= Findlay E. Russell =

American internal medicine physician and toxicologist

Findlay Ewing Russell (1 September 1919 – 21 August 2011) was an American internal medicine physician and toxicologist. He pursued a research interest in venomous and poisonous animals and the effects of toxins on the human nervous system and was widely acknowledged as one of the world's leading authorities on snakes and the pharmacology of snake venoms. Consulting work for the United Nations and various governmental agencies took him all over the world.

==Biography==
Russell served as a U.S. Army medic in World War II. He graduated from Loma Linda University School of Medicine in 1951. As an intern at Los Angeles County General Hospital (now the Los Angeles County and USC Medical Center), Russell applied for a research fellowship in neurophysiology in the Biology Division at Caltech under Professor Anthonie Van Harreveld. He was a Caltech research fellow from 1951 to 1953. By 1953 he was publishing studies on the venom of stingrays and continued to study the venoms of many species throughout his career. His research on stingray venom was eventually supported by Office of Naval Research. His colleagues at Caltech included Howard Teas and Richard Schweets and he came under the influence Max Delbrück. Other associates included George Wells Beadle, Arie Jan Haagen-Smit and Nobelists William Shockley and Linus Pauling (he treated Pauling's dog with vitamin C injections). During this time he also taught students ballroom dancing and organized dances with Pasadena City College.
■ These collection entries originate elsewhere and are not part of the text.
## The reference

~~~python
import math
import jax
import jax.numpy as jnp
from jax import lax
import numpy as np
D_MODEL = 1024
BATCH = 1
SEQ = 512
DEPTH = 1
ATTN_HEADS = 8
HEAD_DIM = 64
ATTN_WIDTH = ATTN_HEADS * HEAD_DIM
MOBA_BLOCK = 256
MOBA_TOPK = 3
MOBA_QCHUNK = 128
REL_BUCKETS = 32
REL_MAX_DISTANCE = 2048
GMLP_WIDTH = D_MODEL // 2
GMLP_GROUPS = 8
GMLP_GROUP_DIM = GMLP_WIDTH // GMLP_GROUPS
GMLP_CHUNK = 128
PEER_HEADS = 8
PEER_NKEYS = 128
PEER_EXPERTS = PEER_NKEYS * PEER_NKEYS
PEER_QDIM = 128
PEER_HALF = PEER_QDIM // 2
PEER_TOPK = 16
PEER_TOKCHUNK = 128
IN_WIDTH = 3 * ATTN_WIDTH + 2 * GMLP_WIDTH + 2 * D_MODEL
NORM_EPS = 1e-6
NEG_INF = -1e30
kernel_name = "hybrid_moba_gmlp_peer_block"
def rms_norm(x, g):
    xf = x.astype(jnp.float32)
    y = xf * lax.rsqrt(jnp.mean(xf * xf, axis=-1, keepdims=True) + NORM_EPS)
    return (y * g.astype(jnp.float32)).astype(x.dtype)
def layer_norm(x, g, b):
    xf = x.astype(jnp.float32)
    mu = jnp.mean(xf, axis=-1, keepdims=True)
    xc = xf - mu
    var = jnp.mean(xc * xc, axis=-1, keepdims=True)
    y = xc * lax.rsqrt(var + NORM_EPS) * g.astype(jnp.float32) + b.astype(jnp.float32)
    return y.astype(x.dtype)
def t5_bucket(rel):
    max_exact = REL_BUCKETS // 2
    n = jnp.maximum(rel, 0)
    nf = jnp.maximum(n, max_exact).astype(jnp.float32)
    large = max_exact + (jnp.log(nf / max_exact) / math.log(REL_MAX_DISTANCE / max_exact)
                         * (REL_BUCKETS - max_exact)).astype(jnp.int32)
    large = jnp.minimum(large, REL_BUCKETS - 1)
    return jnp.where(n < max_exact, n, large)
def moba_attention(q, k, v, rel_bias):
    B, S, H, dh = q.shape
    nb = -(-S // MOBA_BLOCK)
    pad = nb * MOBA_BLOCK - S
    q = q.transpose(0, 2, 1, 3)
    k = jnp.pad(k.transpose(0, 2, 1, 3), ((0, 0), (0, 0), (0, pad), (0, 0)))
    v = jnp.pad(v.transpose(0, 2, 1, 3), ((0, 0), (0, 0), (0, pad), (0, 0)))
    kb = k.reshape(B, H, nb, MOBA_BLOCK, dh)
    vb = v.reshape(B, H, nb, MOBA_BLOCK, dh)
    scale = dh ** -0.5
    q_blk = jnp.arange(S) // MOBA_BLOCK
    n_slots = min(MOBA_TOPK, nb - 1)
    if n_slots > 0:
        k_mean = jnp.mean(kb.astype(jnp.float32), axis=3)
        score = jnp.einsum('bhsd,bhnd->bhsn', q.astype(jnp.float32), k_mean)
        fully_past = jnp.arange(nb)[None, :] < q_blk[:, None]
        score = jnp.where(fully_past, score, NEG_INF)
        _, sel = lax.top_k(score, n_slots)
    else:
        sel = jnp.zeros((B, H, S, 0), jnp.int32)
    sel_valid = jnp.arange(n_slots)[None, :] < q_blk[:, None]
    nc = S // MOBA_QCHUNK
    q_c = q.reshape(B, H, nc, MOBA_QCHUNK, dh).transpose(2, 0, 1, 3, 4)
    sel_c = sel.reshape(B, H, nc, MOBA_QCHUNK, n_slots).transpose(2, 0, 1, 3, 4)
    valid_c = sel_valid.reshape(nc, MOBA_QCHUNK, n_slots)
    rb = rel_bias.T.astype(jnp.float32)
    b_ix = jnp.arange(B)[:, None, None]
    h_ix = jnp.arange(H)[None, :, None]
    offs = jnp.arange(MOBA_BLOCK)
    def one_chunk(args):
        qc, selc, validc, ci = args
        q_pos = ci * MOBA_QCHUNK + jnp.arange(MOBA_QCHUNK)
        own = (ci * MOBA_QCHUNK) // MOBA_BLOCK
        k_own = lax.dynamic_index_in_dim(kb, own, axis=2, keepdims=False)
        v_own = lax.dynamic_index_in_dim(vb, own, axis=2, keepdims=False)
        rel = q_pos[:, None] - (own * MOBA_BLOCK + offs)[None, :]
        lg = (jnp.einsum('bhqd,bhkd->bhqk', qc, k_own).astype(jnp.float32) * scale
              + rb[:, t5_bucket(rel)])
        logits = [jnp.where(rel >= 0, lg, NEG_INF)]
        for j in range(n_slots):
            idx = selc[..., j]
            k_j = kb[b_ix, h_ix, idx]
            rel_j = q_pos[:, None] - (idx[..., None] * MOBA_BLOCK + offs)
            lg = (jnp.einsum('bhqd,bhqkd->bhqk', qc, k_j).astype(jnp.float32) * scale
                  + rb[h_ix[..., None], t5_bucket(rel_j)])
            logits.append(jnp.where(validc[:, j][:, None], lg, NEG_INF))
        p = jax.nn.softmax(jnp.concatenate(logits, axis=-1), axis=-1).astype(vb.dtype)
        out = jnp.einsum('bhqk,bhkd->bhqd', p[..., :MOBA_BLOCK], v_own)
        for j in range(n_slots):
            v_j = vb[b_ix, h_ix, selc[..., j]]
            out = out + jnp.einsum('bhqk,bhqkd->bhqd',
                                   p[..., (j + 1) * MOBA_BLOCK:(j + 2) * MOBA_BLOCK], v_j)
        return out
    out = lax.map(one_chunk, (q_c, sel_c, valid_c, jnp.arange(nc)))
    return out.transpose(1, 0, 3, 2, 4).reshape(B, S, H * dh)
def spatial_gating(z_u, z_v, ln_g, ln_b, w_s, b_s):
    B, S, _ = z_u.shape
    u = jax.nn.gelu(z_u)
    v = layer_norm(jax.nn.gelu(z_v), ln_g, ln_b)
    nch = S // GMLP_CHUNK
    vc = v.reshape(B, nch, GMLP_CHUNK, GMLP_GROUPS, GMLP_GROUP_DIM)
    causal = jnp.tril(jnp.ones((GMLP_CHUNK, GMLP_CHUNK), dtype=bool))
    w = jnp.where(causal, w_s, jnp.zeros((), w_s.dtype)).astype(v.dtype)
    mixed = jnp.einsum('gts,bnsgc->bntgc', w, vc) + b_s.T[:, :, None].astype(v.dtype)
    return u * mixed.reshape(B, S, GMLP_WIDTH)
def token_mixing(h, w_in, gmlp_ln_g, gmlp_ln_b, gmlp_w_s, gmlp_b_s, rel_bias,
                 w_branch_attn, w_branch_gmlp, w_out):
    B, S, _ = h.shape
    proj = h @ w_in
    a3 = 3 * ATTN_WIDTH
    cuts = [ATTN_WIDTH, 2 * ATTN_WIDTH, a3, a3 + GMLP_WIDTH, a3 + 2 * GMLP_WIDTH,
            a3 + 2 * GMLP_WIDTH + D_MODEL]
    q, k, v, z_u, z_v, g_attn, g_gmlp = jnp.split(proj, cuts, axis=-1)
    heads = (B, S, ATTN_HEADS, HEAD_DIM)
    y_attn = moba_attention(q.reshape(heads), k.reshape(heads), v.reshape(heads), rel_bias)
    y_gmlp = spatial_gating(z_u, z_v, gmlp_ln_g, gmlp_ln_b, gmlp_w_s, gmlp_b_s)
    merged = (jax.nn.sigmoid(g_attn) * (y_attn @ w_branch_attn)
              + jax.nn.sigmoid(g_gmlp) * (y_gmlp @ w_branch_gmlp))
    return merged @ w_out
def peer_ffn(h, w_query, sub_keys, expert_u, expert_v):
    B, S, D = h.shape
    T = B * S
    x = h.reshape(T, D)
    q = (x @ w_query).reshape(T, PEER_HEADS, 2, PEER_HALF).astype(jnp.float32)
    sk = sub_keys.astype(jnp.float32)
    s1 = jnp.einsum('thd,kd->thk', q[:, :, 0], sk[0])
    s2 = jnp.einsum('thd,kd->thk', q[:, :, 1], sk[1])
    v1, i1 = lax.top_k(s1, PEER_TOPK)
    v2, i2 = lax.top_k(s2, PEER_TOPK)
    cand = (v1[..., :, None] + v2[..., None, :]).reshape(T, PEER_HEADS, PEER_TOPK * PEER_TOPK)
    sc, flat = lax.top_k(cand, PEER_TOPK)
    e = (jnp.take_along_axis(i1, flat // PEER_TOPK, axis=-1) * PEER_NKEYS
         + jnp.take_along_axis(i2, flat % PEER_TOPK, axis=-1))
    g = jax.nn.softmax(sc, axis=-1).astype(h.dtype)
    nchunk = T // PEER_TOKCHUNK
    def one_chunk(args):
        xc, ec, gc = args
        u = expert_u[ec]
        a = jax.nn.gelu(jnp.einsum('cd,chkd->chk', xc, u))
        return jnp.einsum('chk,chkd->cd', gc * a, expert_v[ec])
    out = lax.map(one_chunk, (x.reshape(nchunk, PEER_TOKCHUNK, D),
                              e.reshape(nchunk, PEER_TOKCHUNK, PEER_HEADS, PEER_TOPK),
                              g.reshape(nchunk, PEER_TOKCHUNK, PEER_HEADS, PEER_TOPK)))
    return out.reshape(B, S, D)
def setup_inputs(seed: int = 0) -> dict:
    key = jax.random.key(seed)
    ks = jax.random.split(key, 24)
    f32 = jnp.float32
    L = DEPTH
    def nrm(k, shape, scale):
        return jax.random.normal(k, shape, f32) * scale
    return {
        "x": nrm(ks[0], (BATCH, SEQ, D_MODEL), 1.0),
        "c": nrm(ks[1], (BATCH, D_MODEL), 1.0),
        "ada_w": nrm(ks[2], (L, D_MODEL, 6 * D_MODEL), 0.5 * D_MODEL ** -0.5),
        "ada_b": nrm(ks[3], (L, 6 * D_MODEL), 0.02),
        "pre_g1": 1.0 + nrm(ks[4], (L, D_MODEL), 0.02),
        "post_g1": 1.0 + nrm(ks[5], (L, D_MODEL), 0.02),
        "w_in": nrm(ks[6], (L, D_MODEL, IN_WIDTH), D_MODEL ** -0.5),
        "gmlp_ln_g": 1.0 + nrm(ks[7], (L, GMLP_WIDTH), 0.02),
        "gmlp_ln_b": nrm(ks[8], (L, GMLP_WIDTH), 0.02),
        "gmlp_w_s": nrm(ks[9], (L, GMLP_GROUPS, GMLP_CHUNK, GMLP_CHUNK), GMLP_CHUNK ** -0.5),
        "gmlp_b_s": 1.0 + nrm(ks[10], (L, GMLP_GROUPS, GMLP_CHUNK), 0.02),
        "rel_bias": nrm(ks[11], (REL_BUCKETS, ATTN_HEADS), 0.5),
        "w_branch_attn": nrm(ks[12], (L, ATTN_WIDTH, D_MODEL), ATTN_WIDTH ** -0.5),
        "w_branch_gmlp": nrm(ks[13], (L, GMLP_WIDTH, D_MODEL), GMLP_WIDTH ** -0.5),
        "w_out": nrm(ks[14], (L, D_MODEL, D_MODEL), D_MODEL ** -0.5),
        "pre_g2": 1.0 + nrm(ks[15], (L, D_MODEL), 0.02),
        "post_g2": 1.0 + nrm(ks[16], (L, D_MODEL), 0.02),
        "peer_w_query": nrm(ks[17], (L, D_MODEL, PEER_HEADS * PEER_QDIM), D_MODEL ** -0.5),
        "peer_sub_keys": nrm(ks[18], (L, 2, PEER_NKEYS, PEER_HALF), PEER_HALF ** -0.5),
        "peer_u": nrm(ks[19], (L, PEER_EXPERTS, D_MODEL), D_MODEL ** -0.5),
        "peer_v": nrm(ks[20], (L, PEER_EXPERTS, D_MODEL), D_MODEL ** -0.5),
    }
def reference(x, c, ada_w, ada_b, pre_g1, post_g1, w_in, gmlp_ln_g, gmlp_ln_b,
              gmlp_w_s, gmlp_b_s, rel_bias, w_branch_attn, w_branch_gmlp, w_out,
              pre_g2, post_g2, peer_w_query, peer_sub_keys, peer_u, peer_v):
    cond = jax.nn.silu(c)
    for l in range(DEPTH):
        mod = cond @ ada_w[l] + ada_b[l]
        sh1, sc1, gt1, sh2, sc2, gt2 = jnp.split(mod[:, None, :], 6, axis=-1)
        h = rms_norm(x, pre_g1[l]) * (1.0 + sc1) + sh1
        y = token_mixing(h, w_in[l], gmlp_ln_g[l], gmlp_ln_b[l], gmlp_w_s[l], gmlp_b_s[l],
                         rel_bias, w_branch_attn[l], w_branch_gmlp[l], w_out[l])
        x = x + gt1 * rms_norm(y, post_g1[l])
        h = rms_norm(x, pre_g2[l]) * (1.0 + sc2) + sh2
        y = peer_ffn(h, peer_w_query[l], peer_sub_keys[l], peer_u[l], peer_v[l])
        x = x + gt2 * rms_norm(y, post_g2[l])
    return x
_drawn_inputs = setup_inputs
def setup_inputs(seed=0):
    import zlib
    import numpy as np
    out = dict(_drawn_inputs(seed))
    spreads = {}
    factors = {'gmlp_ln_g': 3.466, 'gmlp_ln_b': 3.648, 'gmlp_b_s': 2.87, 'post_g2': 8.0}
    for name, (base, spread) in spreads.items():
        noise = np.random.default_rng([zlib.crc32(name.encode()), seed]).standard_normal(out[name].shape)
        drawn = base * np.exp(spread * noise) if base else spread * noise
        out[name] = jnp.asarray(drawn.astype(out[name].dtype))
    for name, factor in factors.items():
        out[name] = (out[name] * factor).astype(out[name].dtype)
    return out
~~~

In 1953 Russell moved to the Huntington Institute of Medical Research at the Huntington Hospital in Pasadena. He left Huntington for a professorship at University of Southern California in 1955. He served as professor of neurology, biology and physiology at USC and as director of the Laboratory of Neurological Research and Venom Poisoning Center at Los Angeles County-USC Medical Center. He worked with Drs. Weil and Shubin in the USC Shock Research Unit developing protocols to use Anti-venom in allergic patients. This was critical as the anti-venom was horse serum based. Russell joined the faculty of the University of Arizona College of Pharmacy in 1981.

Throughout his career, he authored over 120 peer-reviewed publications and countless chapters on venoms in medical, pharmacological, and toxicological texts. He was instrumental in setting up the journal Toxicon in 1962 and he was an editor from 1962 until 1979. In collaboration with Paul R. Saunders, Russell organised an international symposium on animal toxins, held in Atlantic City in April 1966. It was attended by over 80 participants and the papers were published the following year.

Together with John Sullivan, Russell developed a method for the purification of antivenom that led to the licensure of Crotalidae Polyvalent Immune Fab (CroFab) for the treatment of pit viper bite.

He was known for his wit, his passion for steam engines and vintage cars, and his extensive collections of spiders, scorpions, and rattlesnakes. Russell died in August 2011, a few days before his 92nd birthday.

==Awards and accolades==
- Honorary Doctor of Laws degree, University of California, Santa Barbara (1989)
- The UA College of Pharmacy established the Findlay E. Russell Distinguished Citizen Award in his honor and named him the first recipient in 1992
- Honorary member, Society of Toxicology (2000)
- Fulbright Scholar
- Consultant, World Health Organization, Doctors Without Borders, and the National Science Foundation

==Works==

===Articles===
- Russell, Findlay E. (1960). "Snake Venom Poisoning in Southern California"
- Russell, Findlay E. (1980). "Snake Venom Poisoning in the United States"
- Russell, F (1987). "Another warning about electric shock for snakebite"
- Russell, F. E. (1990). "When a snake strikes"'"

===Books===
- Russell, F. E. and Richard S. Scharffenberg (1964), Bibliography of Snake Venoms and Venomous Snakes; Bibliographic Associates
- Russell, F. E. (1965), Marine Toxins and Venomous and Poisonous Marine Animals; Academic Press.
- Russell, F. E. (1983), Snake Venom Poisoning; Scholium Intl
- Russell, F. E. and Rachakonda Nagabushanam (1997), The Venomous and Poisonous Marine Invertebrates of the Indian Ocean; Science Pub Inc.
- Russell, F. E. and James R. Campbell (2015), "Venomous Terrestrial Snakes of the Middle East"; Edition Chimaira.